> Assignment
Return only the lines from the top of the material through the line marked by "- the new order", unaltered.
───── Provided records ─────
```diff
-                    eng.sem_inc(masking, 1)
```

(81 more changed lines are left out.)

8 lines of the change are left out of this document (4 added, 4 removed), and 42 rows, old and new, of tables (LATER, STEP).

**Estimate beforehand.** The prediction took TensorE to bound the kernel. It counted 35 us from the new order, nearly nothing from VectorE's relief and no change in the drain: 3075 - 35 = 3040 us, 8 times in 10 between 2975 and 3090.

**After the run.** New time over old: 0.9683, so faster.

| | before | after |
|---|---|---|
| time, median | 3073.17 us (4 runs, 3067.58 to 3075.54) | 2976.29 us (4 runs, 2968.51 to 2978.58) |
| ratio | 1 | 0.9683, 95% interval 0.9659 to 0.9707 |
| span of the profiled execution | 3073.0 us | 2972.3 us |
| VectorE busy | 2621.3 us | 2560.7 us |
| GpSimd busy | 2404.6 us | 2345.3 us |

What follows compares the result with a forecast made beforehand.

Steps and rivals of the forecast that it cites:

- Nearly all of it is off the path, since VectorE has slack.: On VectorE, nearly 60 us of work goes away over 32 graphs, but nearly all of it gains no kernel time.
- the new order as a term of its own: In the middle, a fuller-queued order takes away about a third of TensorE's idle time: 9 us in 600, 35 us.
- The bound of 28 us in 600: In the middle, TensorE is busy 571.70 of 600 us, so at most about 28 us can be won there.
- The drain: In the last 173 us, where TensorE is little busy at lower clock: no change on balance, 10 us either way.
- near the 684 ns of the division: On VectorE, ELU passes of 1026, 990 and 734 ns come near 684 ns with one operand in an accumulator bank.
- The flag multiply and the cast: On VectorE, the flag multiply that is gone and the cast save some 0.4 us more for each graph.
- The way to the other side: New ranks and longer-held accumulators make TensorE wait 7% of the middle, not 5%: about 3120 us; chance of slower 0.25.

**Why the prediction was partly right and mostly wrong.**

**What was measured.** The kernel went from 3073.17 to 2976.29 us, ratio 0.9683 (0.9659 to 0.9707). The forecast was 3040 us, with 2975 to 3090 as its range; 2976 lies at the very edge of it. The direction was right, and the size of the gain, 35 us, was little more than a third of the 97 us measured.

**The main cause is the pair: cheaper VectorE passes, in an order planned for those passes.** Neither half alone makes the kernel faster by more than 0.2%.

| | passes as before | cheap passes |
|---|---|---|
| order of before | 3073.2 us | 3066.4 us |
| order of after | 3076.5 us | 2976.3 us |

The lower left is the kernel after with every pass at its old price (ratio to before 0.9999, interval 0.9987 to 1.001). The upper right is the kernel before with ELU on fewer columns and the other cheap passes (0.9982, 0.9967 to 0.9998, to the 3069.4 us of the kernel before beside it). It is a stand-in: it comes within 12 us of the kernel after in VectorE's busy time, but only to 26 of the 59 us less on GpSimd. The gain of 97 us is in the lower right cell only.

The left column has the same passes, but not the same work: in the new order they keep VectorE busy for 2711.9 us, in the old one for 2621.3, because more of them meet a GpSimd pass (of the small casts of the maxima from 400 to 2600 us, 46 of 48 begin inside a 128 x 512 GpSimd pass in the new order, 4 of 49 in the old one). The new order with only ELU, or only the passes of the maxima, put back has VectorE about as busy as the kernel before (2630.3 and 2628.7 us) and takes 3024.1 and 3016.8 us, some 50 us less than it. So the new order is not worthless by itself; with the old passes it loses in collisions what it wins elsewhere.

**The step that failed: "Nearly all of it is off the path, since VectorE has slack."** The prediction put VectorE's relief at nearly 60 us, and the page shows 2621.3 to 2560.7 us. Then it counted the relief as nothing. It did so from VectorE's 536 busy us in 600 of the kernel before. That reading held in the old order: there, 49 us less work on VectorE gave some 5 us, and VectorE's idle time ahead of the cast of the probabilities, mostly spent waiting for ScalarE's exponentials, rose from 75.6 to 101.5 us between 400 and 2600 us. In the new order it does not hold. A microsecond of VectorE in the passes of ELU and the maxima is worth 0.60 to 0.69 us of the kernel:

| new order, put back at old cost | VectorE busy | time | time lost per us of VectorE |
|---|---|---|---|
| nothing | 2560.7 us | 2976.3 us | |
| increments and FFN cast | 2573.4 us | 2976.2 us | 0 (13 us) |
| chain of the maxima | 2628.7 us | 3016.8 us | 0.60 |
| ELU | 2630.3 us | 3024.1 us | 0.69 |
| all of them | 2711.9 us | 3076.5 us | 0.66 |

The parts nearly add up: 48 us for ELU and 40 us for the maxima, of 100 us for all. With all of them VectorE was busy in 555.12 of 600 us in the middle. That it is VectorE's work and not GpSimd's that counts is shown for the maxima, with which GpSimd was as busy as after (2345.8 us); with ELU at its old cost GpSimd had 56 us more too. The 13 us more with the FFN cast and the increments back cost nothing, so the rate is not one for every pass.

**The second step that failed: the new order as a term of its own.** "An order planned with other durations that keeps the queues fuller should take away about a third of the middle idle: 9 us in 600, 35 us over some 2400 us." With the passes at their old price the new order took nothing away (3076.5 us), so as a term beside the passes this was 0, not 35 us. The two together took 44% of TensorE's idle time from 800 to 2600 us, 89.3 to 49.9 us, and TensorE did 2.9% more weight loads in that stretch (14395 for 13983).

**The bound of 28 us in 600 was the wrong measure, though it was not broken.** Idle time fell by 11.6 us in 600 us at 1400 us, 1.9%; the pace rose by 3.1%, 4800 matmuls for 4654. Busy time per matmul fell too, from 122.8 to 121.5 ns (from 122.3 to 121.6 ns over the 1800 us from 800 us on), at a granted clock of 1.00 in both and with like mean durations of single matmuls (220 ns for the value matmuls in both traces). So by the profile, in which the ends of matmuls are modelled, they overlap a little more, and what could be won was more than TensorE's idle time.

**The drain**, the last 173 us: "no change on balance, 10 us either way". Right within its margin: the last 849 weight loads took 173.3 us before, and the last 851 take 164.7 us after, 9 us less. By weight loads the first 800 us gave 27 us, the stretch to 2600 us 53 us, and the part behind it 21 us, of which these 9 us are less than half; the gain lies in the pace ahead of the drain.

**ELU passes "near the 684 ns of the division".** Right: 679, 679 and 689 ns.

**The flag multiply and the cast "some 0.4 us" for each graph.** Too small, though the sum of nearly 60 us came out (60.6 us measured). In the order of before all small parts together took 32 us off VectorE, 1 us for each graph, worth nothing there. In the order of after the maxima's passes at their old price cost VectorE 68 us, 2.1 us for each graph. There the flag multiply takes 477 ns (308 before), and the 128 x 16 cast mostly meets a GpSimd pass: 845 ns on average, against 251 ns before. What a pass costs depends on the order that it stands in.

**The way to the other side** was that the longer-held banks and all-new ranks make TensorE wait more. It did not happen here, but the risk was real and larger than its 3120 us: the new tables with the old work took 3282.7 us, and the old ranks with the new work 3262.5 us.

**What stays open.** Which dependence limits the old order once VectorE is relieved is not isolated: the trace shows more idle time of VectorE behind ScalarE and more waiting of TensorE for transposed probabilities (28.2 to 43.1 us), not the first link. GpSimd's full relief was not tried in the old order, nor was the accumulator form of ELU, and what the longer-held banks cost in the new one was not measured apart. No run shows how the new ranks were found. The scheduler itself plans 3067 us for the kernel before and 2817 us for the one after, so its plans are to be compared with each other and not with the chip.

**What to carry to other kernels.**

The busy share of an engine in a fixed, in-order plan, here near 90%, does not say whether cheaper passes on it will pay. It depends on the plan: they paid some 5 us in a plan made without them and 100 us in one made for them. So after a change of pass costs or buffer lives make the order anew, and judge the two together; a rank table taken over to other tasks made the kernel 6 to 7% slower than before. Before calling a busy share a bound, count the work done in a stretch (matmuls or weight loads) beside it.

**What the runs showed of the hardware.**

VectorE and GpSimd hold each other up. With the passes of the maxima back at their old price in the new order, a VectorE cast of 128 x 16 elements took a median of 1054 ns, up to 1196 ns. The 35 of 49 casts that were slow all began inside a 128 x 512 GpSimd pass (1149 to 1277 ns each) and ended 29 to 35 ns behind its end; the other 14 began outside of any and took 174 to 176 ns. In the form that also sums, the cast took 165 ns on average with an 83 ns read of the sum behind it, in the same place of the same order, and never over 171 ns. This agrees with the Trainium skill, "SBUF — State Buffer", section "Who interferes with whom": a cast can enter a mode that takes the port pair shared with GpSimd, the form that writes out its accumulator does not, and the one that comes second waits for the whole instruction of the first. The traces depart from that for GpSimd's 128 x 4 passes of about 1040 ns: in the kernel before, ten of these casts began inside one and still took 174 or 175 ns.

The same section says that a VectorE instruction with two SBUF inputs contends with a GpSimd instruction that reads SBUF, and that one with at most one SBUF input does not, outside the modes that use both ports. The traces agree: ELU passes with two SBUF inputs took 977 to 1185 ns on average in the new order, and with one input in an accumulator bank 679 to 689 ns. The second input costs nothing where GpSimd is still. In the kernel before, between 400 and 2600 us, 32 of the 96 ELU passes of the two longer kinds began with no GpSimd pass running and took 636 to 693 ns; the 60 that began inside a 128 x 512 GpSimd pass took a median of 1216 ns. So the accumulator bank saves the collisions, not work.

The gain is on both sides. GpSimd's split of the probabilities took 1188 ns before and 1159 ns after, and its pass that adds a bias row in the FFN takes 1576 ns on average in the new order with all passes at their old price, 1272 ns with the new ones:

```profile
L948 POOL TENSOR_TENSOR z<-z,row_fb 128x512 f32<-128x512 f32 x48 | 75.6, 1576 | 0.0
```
─────
> Reply to the task
```diff
-                    eng.sem_inc(masking, 1)
```

(81 more changed lines are left out.)

8 lines of the change are left out of this document (4 added, 4 removed), and 42 rows, old and new, of tables (LATER, STEP).

**Estimate beforehand.** The prediction took TensorE to bound the kernel. It counted 35 us from the new order, nearly nothing from VectorE's relief and no change in the drain: 3075 - 35 = 3040 us, 8 times in 10 between 2975 and 3090.

**After the run.** New time over old: 0.9683, so faster.

| | before | after |
|---|---|---|
| time, median | 3073.17 us (4 runs, 3067.58 to 3075.54) | 2976.29 us (4 runs, 2968.51 to 2978.58) |
| ratio | 1 | 0.9683, 95% interval 0.9659 to 0.9707 |
| span of the profiled execution | 3073.0 us | 2972.3 us |
| VectorE busy | 2621.3 us | 2560.7 us |
| GpSimd busy | 2404.6 us | 2345.3 us |

What follows compares the result with a forecast made beforehand.

Steps and rivals of the forecast that it cites:

- Nearly all of it is off the path, since VectorE has slack.: On VectorE, nearly 60 us of work goes away over 32 graphs, but nearly all of it gains no kernel time.
- the new order as a term of its own: In the middle, a fuller-queued order takes away about a third of TensorE's idle time: 9 us in 600, 35 us.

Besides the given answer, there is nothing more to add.